“你放的那两只羊,三天走不出十里地。”李治良坐他旁边,小心打开布袋看了眼里面的东西,确认没事才合上。
张驰站在巷口望风,刀依旧没归鞘,眼睛盯着街面来回扫。蒋龙揉着脚踝,刚才翻墙时扭了一下,现在走路有点瘸。
“还能动?”王皓问他。
“能。”蒋龙咧嘴,“就是得慢点,跑不了《三岔口》了。”
“不用跑那么快。”王皓环顾一圈,“咱们现在得找个能喘口气的地方,等天黑再动。”
“这破地方能藏人?”雷淞然指着四周,“老鼠来了都嫌寒碜。”
“有地方就不错了。”史策摘下墨镜擦了擦,忽然顿住,眉头一拧。
“怎么?”王皓问。
“我想起来了。”她声音压低,“刚才在店里,货架不对劲。”
“啥货架?”雷淞然抬头。
“靠西墙那排,三个柜子背对墙,中间却留了道缝。”史策眯起眼,“正常摆货哪有这么干的?又不是怕人偷看背面。”
王皓眼神一动:“你是说……有暗道?”
“不止。”史策继续说,“我注意过,阳凡站的位置,脚底下那块砖颜色不一样,踩上去还有轻微回弹。”
“机关板?”蒋龙插嘴。
“有可能。”王皓沉吟,“阳凡看着窝囊,其实滑得很。他要是真跟马旭东没关系,刚才就不会偷偷往后退。”

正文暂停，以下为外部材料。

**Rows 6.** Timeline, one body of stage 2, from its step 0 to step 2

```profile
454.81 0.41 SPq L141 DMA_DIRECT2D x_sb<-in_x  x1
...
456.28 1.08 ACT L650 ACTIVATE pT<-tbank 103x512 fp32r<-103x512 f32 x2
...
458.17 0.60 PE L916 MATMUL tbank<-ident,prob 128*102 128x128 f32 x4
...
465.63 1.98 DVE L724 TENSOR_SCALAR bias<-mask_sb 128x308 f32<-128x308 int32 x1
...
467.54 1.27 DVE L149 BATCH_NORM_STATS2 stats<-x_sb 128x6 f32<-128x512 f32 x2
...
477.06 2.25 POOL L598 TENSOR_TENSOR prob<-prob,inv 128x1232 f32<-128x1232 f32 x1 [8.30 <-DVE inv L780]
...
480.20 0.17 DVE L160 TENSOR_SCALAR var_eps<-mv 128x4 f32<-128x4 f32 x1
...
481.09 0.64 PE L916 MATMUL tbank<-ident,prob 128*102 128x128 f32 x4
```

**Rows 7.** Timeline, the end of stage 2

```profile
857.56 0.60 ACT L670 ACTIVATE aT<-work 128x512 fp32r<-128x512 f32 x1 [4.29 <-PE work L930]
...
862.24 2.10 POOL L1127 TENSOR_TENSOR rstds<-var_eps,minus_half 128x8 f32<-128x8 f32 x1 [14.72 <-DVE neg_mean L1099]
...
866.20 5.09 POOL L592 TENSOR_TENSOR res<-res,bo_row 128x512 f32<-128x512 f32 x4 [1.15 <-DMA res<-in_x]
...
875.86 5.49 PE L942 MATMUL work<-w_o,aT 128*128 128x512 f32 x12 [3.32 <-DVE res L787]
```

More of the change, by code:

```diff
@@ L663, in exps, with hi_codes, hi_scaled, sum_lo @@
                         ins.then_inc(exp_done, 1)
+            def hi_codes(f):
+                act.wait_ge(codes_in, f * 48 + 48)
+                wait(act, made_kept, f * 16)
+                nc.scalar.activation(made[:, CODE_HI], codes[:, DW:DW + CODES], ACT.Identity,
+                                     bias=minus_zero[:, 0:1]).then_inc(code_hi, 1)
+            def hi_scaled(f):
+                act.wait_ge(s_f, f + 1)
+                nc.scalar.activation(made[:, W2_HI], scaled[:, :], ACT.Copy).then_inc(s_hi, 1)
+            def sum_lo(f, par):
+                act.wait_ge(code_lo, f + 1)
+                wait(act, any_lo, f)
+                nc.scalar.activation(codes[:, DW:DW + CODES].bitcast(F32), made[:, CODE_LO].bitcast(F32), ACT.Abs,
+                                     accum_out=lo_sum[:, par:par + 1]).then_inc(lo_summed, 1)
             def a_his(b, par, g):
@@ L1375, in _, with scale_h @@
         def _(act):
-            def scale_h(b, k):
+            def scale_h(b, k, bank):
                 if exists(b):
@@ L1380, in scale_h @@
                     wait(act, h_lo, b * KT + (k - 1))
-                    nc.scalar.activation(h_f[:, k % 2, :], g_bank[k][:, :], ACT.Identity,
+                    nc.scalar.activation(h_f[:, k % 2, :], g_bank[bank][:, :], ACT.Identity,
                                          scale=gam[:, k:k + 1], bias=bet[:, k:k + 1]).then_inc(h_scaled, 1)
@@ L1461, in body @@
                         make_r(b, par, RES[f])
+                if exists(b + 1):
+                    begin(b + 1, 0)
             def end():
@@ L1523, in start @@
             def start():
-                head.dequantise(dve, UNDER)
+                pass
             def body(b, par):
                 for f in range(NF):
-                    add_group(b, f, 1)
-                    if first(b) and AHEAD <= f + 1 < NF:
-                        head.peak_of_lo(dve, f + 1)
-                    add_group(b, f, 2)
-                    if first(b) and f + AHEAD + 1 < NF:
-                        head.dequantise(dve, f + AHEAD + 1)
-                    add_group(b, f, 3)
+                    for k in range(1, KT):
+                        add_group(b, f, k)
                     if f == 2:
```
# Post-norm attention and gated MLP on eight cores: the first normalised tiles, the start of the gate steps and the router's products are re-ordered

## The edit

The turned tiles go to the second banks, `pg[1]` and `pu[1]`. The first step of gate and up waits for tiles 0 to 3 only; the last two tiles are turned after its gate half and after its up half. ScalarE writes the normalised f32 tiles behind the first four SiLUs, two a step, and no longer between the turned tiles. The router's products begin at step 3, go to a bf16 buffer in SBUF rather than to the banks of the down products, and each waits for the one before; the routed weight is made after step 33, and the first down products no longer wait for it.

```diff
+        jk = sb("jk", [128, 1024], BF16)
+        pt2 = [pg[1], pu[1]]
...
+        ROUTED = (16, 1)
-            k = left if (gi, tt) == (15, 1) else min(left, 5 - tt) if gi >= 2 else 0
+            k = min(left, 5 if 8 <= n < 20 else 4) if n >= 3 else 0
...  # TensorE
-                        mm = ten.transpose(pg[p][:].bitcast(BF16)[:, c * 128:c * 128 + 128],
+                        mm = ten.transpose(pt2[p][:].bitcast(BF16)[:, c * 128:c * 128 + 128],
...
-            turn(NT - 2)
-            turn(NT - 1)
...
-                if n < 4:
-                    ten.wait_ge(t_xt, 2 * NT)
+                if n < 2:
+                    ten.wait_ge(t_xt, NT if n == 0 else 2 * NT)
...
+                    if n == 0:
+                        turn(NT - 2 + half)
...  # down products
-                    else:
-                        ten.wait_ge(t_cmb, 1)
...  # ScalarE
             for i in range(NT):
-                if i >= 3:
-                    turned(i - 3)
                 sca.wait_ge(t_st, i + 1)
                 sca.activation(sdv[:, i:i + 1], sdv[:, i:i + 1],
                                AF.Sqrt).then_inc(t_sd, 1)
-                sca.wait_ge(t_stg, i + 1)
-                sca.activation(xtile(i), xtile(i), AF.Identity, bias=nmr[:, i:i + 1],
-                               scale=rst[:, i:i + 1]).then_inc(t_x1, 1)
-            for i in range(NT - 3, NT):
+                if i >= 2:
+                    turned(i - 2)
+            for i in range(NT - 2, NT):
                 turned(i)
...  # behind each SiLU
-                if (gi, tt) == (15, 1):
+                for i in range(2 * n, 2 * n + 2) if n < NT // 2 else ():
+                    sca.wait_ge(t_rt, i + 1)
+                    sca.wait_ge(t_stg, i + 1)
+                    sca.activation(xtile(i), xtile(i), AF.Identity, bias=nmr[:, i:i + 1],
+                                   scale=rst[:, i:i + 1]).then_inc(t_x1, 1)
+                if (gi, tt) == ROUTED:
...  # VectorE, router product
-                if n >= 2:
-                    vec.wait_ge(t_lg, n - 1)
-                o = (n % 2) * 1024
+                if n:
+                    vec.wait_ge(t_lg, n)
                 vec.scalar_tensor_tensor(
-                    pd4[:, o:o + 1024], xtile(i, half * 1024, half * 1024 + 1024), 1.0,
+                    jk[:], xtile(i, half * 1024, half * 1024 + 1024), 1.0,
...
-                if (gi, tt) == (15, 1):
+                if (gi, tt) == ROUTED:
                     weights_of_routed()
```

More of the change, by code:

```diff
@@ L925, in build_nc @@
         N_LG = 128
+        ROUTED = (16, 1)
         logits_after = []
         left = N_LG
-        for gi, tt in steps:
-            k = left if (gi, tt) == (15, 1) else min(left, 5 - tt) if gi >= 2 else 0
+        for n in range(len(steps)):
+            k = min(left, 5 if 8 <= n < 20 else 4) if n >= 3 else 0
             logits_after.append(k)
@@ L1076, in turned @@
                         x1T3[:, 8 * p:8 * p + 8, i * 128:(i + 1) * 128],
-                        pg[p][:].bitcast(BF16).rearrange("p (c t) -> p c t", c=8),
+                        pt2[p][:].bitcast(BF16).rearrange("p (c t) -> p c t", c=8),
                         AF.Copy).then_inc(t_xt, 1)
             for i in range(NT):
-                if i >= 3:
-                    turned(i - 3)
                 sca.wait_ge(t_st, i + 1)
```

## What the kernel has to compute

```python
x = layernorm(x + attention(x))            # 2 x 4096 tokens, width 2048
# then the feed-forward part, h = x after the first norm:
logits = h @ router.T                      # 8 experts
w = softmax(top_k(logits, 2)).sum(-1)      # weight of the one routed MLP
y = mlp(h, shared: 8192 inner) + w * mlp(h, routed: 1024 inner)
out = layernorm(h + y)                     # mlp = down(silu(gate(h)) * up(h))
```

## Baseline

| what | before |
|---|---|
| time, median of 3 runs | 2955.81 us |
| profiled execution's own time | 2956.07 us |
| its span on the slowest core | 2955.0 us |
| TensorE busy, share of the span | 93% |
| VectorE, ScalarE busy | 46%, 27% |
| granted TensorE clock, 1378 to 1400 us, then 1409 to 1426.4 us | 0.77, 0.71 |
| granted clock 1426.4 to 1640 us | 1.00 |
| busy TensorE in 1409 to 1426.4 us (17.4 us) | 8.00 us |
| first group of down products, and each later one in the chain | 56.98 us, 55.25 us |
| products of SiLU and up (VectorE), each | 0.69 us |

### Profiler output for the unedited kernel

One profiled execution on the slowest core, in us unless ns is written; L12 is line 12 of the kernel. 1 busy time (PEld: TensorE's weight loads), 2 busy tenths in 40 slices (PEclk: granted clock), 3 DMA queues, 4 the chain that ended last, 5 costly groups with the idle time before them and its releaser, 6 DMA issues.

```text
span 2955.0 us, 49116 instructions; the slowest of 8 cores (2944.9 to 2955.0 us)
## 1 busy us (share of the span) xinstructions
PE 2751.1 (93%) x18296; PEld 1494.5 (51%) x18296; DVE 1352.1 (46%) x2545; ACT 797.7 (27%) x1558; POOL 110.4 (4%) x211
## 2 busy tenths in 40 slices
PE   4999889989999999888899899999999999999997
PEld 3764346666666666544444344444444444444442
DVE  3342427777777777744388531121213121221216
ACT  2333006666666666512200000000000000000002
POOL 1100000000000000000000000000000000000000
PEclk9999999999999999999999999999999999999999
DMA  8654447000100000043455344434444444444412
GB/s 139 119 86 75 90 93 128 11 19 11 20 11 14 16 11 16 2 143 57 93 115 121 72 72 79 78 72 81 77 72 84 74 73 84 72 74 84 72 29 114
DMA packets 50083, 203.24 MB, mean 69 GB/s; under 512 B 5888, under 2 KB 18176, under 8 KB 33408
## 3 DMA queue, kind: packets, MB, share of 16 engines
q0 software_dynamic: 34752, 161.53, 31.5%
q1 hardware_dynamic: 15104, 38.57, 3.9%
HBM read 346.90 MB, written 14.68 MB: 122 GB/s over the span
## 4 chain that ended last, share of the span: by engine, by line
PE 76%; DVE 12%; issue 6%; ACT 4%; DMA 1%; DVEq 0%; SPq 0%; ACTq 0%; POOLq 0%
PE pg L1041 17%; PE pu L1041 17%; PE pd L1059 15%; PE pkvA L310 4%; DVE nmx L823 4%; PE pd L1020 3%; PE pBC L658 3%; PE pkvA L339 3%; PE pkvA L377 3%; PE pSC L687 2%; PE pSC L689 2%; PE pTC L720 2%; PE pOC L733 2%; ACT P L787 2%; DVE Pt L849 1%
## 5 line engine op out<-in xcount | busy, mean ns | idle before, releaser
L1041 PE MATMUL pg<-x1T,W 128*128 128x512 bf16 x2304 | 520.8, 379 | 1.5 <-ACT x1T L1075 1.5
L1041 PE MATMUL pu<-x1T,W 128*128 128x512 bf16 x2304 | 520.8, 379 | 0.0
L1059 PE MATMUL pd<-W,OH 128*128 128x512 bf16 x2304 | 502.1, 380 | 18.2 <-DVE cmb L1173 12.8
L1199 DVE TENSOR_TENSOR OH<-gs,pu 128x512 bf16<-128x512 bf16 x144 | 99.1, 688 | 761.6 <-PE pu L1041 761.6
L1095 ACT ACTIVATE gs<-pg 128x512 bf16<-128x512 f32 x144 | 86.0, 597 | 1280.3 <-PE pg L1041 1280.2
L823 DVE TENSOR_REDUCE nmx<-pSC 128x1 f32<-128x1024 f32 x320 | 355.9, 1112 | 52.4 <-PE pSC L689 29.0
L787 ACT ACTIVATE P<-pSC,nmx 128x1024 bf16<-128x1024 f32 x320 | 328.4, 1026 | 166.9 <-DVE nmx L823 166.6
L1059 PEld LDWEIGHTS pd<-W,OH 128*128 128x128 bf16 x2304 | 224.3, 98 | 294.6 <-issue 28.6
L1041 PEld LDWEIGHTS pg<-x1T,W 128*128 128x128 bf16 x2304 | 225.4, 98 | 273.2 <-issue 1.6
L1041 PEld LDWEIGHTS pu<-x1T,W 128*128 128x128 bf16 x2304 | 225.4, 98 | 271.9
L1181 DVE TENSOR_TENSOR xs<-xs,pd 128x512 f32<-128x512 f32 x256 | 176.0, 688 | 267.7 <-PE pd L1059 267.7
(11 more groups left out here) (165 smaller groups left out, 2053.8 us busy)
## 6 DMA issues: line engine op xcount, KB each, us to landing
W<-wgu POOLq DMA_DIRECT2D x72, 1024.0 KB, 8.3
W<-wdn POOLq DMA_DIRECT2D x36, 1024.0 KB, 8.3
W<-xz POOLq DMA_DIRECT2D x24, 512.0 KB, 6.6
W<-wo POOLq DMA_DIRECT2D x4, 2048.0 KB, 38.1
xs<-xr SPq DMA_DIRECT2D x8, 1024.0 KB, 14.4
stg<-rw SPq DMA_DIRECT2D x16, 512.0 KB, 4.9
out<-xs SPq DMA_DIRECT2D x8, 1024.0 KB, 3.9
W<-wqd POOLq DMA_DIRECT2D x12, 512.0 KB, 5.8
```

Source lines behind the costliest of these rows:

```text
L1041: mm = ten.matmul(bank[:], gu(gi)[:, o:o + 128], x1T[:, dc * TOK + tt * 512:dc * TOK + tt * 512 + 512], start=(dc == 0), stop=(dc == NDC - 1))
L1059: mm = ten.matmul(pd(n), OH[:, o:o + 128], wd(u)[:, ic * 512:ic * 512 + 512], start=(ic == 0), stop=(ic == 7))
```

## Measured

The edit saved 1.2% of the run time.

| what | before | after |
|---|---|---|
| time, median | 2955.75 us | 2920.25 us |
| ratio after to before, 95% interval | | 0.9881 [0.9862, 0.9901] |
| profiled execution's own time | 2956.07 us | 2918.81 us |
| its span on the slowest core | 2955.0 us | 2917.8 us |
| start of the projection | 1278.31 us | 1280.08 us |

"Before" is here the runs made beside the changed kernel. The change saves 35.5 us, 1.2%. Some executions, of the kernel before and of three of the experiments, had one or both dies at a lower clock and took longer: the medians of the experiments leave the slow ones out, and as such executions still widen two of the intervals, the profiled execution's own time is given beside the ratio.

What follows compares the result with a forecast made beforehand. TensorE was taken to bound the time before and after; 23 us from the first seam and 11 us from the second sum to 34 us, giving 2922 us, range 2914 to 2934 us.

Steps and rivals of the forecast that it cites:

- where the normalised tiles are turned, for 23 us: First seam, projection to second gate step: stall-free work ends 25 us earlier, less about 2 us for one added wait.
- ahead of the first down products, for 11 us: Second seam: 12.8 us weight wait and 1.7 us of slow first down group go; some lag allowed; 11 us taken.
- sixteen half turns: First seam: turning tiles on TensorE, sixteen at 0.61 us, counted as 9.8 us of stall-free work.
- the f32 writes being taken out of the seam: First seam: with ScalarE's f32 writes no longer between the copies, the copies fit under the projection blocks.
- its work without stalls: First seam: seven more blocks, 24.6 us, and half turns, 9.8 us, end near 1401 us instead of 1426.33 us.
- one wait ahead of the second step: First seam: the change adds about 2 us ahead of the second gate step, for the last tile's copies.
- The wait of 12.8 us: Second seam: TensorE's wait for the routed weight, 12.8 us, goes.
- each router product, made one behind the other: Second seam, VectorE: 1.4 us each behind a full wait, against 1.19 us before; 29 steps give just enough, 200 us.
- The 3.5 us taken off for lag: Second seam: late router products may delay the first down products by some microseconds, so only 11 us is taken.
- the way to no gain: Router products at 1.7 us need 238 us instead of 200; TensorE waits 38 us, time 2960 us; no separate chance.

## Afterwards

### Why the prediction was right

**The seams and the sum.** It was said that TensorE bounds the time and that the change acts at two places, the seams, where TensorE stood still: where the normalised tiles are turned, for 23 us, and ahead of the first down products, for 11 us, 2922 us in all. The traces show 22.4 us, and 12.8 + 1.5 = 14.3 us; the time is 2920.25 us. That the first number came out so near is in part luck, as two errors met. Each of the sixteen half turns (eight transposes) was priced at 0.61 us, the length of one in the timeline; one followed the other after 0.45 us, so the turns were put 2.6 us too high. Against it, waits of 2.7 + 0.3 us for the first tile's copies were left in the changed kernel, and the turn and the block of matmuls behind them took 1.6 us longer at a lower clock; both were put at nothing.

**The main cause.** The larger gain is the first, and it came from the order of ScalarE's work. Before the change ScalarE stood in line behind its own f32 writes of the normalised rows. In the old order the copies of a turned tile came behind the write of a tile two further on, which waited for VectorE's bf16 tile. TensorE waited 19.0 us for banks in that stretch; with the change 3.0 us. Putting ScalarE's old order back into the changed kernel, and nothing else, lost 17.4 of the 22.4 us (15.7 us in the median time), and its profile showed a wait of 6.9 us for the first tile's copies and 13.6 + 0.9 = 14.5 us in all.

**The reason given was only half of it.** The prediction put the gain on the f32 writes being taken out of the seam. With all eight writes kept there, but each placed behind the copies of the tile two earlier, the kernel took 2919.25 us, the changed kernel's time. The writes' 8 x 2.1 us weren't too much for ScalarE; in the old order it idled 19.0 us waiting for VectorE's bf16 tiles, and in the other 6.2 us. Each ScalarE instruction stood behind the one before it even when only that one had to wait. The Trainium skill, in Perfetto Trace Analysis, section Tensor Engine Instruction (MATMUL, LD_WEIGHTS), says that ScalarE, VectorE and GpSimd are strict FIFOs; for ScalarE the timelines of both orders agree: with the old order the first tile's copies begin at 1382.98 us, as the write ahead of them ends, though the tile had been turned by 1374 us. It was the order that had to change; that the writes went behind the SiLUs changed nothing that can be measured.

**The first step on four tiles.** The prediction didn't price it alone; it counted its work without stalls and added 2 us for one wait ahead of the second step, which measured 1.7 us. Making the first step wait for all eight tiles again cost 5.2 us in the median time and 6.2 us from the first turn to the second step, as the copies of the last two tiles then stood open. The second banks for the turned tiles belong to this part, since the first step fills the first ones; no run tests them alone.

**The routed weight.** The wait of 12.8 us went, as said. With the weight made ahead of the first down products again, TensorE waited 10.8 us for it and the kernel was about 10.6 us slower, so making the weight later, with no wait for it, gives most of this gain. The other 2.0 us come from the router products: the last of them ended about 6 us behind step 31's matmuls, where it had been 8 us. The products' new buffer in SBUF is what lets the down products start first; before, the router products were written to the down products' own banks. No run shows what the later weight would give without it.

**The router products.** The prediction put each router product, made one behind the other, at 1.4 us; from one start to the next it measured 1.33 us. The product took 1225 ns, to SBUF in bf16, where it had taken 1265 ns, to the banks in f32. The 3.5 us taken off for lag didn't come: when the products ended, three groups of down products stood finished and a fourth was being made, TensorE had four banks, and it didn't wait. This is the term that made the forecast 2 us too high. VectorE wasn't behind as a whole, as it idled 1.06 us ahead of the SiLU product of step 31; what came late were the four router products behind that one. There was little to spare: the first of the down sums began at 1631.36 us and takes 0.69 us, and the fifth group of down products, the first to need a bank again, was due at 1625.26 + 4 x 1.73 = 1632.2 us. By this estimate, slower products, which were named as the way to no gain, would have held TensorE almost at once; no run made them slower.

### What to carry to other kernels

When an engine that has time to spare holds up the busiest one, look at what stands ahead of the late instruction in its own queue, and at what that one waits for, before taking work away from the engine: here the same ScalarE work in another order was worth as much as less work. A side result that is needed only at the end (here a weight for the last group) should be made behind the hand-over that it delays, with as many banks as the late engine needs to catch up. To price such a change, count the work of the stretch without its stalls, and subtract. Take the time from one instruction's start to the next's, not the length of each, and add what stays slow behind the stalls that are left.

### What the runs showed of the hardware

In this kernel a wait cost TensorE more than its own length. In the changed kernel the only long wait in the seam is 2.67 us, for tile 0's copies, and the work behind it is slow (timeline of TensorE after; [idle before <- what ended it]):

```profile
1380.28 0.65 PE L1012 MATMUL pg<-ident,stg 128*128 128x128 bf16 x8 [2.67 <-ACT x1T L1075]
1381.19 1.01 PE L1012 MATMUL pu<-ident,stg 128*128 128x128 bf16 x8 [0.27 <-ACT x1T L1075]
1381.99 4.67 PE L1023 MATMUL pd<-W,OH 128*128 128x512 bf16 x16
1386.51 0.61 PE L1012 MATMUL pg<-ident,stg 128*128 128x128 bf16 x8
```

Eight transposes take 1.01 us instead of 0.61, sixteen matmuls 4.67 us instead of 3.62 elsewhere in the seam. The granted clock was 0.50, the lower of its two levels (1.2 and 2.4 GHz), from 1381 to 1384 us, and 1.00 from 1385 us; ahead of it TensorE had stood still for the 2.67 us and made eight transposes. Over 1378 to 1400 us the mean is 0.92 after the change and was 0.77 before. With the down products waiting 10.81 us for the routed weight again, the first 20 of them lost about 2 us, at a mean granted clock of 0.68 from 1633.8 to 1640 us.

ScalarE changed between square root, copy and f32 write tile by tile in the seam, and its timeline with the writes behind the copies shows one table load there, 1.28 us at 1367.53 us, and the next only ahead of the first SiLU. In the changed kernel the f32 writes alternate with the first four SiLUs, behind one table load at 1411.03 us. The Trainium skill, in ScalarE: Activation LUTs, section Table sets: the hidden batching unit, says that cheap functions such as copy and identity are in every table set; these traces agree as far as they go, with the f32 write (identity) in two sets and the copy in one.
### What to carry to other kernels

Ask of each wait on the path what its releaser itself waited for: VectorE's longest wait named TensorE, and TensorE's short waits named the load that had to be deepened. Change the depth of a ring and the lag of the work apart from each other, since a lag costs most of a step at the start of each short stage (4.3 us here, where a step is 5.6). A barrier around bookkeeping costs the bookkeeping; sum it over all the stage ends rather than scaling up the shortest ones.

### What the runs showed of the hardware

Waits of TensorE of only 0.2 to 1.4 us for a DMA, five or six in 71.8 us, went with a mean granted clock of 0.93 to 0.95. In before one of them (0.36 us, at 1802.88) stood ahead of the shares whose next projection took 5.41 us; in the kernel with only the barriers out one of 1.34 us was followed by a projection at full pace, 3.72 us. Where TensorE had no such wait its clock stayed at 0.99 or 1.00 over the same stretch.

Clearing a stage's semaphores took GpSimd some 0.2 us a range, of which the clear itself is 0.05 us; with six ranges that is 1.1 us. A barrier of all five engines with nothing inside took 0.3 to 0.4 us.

“所以他是内鬼?”李治良声音发颤,“咱们在他店里待那么久……”
“现在想这个没用。”张驰回头,“问题是,他知道咱们跑了,会不会通风报信?”
“肯定会。”王皓点头,“但他不知道咱们往哪走。只要我们不露头,短时间内还算安全。”
“那接下来咋办?”雷淞然坐直了,“总不能在这儿等饿死吧?”
“先离开这片。”王皓站起身,拍了拍裤子上的灰,“往城西走,那边贫民区杂,容易混进去。”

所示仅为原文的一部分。